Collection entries
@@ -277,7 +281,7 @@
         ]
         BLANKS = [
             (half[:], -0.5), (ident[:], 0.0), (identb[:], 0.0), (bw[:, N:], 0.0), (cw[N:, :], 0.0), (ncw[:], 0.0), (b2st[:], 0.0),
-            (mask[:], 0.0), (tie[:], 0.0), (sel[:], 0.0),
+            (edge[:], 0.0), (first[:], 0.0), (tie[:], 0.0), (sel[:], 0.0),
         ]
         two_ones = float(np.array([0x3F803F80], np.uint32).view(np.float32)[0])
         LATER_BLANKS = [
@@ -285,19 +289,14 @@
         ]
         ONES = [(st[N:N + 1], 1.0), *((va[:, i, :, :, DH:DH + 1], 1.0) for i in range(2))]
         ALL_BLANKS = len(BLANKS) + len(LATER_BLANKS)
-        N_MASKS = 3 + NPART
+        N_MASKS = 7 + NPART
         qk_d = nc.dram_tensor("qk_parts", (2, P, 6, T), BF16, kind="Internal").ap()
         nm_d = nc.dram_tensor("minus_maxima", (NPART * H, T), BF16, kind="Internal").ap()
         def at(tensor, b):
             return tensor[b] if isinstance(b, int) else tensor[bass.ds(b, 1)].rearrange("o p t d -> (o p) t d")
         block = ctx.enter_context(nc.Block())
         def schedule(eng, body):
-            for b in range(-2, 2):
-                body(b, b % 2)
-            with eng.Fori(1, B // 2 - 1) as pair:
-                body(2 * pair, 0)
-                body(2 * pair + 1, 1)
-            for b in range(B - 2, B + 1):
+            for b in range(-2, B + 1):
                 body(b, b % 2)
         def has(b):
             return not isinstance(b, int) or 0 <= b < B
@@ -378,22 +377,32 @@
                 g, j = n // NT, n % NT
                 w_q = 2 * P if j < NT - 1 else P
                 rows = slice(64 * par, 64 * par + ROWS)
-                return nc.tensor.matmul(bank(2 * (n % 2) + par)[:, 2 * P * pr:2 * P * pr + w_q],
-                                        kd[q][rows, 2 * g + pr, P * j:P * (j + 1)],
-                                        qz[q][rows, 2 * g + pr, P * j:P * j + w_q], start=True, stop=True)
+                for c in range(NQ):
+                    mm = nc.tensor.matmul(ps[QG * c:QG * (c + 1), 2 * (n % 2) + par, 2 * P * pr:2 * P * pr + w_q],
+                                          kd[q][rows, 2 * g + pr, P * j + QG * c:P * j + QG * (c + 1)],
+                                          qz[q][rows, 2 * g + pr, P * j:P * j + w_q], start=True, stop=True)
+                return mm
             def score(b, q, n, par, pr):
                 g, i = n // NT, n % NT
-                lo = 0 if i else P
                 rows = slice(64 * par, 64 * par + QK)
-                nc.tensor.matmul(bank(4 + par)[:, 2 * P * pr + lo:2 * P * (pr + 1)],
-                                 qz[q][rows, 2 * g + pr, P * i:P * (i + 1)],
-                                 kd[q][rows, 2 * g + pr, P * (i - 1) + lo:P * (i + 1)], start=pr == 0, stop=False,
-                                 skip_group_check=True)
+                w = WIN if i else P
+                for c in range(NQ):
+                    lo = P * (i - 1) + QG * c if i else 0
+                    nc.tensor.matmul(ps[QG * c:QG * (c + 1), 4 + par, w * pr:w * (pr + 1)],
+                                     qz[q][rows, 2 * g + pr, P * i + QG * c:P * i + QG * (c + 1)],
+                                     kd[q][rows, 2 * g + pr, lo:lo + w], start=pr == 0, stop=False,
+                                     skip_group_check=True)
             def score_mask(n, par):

§ **Exercise**:
The entries above hold a line with "ONES = [(st[N:N" and a later line with "b in range(B". Write out exactly those lines and all lines between, nothing more.

§ **Answer to this task**:
         ONES = [(st[N:N + 1], 1.0), *((va[:, i, :, :, DH:DH + 1], 1.0) for i in range(2))]
         ALL_BLANKS = len(BLANKS) + len(LATER_BLANKS)
-        N_MASKS = 3 + NPART
+        N_MASKS = 7 + NPART
         qk_d = nc.dram_tensor("qk_parts", (2, P, 6, T), BF16, kind="Internal").ap()
         nm_d = nc.dram_tensor("minus_maxima", (NPART * H, T), BF16, kind="Internal").ap()
         def at(tensor, b):
             return tensor[b] if isinstance(b, int) else tensor[bass.ds(b, 1)].rearrange("o p t d -> (o p) t d")
         block = ctx.enter_context(nc.Block())
         def schedule(eng, body):
-            for b in range(-2, 2):
-                body(b, b % 2)
-            with eng.Fori(1, B // 2 - 1) as pair:
-                body(2 * pair, 0)
-                body(2 * pair + 1, 1)
-            for b in range(B - 2, B + 1):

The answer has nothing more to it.